- Directed by: Bob Quinn
- Written by: Colm Bairéad
- Produced by: Bob Quinn
- Starring: Cyril Cusack Donal McCann Niall Tóibín
- Cinematography: Seamus Deasy
- Edited by: Bob Quinn
- Distributed by: Cinegael
- Release date: 25 February 1978;
- Running time: 65 minutes
- Country: Ireland
- Language: Irish
- Budget: IR£18,000

= Poitín (film) =

1978 Irish film

Poitín is a 1978 Irish crime drama film produced and directed by Bob Quinn, and starring Cyril Cusack, Donal McCann, and Niall Tóibín. It was the first feature film to be made entirely in Irish, and the first recipient of a film script grant from the Arts Council of Ireland.

==Plot==
Michil is a moonshiner in rural Connemara, living in an isolated cottage with his adult daughter. Two local degenerates, Labhrás and Sleamhnán, terrorise the old moonshiner for his contraband liquor (poitín), threatening to kill him and rape his daughter, until the moonshiner outwits them and tricks them to their deaths.

==Production==
Poitín was shot on 16 mm film. It was shot entirely on-location in Connemara, County Galway.

==Release==

Poitín premiered in the Cinegael studio in Carraroe on 25 February 1978. Its Dublin premiere was at the Adelphi Cinema on 16 March.

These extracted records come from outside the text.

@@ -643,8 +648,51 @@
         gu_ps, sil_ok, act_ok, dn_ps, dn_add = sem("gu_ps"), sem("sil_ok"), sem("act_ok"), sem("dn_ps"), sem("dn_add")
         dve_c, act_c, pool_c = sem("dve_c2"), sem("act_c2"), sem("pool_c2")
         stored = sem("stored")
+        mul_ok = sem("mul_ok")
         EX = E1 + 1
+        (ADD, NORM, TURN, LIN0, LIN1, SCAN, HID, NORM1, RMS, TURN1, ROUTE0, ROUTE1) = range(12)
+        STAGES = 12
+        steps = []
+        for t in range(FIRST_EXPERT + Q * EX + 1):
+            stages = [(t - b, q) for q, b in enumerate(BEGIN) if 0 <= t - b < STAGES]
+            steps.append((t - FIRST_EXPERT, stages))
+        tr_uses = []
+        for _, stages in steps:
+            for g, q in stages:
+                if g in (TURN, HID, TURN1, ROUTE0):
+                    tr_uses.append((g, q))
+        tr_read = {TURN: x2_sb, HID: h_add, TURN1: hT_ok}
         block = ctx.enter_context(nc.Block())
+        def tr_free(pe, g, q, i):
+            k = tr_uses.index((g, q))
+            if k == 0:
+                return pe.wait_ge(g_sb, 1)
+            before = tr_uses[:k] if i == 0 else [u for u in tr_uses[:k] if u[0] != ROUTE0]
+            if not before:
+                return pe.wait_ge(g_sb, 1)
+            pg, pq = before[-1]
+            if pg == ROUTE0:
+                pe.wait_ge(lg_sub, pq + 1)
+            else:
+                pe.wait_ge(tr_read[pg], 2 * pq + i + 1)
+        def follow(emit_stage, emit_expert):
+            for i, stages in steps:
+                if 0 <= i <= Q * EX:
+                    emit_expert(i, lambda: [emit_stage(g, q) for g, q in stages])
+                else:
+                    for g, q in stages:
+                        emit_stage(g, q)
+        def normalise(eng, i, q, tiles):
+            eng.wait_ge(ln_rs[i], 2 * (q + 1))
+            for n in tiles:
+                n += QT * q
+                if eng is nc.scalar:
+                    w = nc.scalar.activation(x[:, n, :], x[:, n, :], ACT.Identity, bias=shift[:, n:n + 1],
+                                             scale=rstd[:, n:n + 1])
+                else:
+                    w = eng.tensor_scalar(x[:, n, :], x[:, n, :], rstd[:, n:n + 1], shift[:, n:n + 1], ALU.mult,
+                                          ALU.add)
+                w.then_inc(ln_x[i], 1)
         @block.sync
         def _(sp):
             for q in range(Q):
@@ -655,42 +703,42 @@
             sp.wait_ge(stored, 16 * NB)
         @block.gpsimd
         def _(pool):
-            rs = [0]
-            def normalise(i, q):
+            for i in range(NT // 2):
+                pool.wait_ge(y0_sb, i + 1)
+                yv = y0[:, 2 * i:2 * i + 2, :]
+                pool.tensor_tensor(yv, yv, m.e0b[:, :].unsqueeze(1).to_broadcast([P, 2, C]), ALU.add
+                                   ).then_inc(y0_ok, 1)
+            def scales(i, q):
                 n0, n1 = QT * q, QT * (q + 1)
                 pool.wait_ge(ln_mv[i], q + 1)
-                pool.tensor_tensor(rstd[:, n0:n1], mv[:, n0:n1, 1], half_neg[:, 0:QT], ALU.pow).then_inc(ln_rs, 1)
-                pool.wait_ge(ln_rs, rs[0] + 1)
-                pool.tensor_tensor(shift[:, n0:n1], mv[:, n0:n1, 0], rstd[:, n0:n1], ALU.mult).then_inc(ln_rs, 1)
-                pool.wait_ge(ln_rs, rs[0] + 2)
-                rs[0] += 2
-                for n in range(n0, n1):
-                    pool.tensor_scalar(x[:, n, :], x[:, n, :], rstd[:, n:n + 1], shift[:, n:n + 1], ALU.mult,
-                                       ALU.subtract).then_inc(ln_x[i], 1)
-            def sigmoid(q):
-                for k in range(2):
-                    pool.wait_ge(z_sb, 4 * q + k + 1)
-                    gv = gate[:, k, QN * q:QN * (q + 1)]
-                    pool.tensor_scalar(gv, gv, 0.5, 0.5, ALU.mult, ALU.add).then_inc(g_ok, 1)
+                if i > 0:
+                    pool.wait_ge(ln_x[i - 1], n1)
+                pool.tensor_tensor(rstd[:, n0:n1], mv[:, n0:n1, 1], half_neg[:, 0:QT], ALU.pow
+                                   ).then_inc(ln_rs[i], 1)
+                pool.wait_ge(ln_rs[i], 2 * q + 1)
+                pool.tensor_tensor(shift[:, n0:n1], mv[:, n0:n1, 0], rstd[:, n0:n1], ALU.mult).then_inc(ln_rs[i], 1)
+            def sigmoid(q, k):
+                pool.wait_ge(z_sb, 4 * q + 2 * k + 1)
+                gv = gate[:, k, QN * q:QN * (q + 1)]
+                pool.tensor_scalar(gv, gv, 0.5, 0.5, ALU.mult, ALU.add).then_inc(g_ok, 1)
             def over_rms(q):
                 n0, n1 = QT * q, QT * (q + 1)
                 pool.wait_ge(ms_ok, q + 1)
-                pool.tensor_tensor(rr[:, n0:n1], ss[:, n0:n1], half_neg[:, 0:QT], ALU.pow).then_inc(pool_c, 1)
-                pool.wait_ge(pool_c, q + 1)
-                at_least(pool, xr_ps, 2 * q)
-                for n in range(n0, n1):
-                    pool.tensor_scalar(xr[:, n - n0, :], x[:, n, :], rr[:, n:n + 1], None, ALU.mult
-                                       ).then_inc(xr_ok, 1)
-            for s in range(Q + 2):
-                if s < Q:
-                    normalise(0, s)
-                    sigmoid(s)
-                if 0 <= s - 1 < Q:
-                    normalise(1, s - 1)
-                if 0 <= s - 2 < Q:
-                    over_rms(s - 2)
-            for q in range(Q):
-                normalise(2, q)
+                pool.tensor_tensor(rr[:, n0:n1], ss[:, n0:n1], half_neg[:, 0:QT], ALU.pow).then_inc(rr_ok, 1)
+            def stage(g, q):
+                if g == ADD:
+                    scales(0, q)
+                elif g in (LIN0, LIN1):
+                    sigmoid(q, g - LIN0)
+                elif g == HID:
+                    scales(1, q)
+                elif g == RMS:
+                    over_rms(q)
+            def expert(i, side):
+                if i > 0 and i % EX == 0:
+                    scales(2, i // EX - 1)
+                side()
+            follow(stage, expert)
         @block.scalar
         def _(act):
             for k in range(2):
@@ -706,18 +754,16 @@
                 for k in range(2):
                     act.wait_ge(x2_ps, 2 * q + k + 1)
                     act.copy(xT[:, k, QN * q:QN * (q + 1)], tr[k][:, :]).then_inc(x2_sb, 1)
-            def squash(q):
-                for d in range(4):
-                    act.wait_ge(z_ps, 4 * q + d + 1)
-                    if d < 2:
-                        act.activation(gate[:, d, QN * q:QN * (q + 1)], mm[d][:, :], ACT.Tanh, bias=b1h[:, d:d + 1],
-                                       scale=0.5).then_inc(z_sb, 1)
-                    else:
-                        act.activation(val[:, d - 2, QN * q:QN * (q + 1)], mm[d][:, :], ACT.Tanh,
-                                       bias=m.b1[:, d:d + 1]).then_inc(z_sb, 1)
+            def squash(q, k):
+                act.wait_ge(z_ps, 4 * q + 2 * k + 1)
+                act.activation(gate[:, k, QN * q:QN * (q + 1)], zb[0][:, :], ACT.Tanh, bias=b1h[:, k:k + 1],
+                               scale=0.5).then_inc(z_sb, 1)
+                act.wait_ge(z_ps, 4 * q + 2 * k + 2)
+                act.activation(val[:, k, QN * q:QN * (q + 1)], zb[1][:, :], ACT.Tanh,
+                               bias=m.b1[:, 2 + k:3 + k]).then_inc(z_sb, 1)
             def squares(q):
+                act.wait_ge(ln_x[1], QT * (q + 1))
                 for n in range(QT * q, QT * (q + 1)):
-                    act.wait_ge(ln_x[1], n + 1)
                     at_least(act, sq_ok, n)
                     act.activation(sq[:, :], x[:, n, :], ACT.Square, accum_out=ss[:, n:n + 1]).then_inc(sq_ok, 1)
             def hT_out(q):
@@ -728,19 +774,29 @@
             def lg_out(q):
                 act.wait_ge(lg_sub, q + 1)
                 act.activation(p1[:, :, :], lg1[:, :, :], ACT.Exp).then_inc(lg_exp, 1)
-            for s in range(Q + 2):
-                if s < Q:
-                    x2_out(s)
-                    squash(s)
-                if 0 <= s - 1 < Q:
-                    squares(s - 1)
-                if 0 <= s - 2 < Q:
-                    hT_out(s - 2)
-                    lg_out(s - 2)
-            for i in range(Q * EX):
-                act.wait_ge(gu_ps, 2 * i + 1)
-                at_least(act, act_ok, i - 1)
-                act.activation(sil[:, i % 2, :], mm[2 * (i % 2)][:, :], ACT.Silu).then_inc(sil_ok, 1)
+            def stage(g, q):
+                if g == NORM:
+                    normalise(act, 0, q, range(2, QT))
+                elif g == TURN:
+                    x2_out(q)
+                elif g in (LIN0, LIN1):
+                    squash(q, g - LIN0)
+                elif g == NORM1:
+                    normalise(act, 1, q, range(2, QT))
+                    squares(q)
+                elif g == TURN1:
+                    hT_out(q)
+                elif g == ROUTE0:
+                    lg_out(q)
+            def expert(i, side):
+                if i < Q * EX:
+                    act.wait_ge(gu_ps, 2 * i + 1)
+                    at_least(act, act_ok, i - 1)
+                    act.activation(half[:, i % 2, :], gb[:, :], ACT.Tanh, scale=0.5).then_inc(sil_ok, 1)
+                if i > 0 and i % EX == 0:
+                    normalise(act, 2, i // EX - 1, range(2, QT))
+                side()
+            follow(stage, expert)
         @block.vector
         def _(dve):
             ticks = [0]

The film aired on RTÉ Television on Saint Patrick's Day in 1979 and caused a "public outrage". Taken by some as an insult to the idealized Western Irish identity, particularly pointing to the "spud fight" scene in the film, criticism echoed the response to John Millington Synge's stageplay The Playboy of the Western World (the "Playboy Riots") seventy years earlier and the reaction to Brian O'Nolan's Irish language novel An Béal Bocht forty years prior, both of which also played on Irish stereotypes, to which some in "respectable society" were sensitive.

The film was transmitted on Friday 17 October 1980 by UK-based Southern Television - in a slot that usually included films not made in the English language. The Times Digital Archive does not give any further British TV transmissions of this film.